- Born: October 17, 1909 Peru, Nebraska, U.S.
- Died: November 24, 1991 (aged 82) Alliance, Nebraska, U.S.
- Occupations: Bodybuilder, magazine publisher

= Peary Rader =

American bodybuilder (1909–1991)

Peary Rader (October 17, 1909 – November 24, 1991) was an American early bodybuilder, Olympic lifter, writer, and magazine publisher from Nebraska. He was the founding publisher of Iron Man from 1936 to 1986.

==Early life==
Rader was born on October 17, 1909, in Peru, Nebraska. He grew up near Hemingford in Box Butte County, Nebraska. He started lifting weights as a teenager and later shifted his emphasis to heavy, high repetition squats, building his bodyweight up to 210 pounds within about a year (he eventually reached 220 pounds).

==Career==
Rader was victorious in a number of local and regional weightlifting contests, and also became proficient at a number of other lifts (such as the one-hand clean) and feats of strength. Rader was the Midwestern Heavyweight Champion for seven years, with official lifts of 220 pounds in the one-hand clean and jerk, 280 pounds in the two-hand clean and jerk, and a squat of 450 pounds (without support gear).
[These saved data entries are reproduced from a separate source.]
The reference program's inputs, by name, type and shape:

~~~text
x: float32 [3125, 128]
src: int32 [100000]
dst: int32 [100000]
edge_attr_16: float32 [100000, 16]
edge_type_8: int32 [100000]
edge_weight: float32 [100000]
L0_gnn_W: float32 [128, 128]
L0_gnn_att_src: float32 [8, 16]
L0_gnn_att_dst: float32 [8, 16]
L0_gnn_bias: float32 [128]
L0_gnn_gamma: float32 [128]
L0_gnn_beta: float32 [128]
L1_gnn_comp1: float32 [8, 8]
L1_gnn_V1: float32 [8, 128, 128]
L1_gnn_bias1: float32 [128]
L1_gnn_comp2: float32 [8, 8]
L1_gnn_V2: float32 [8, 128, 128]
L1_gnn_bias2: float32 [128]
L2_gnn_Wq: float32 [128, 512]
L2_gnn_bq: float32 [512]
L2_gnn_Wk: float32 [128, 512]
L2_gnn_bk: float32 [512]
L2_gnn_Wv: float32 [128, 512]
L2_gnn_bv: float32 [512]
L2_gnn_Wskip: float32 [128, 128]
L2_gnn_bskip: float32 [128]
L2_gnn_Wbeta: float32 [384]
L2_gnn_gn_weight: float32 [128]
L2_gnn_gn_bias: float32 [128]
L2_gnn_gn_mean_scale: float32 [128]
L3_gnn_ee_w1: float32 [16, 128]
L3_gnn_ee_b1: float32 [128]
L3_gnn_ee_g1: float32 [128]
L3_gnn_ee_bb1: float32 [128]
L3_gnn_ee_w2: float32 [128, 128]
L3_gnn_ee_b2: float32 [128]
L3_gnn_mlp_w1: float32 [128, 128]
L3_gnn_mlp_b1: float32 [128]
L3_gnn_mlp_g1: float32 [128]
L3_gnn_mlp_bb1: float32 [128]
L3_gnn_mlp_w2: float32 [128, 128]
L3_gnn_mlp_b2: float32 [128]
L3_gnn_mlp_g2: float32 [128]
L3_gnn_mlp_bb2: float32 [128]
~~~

Rader founded Iron Man, a bodybuilding magazine, in 1936. It was initially called Your Physique. At its peak, the magazine had a circulation of 40,000. Rader published Iron Man through the September 1986 issue, which included a number of letters from prominent people in the field to celebrate the magazine's fiftieth anniversary. In 1986, Rader sold the magazine to John Balik, who repositioned it as a hard-core bodybuilding magazine. Rader also published Lifting News for many years. He authored approximately 1,300 magazine articles; most were in Iron Man, but some were also published in Strength Athlete.

Rader was the chairman of the National Body Building Association. He was inducted into the Body Building Hall of Fame and the Power Lifting Hall of Fame. In the 1950s, alongside Bob Hoffman and Joe Weider, Rader was a "pioneer" in the commercialization of protein as a bodybuilding supplement.

==Personal life and death==
Rader married the former Mabel Kirchner in 1936; they had two sons, Jack and Gene.

Rader died on November 24, 1991, in Alliance, Nebraska, at the age of 82.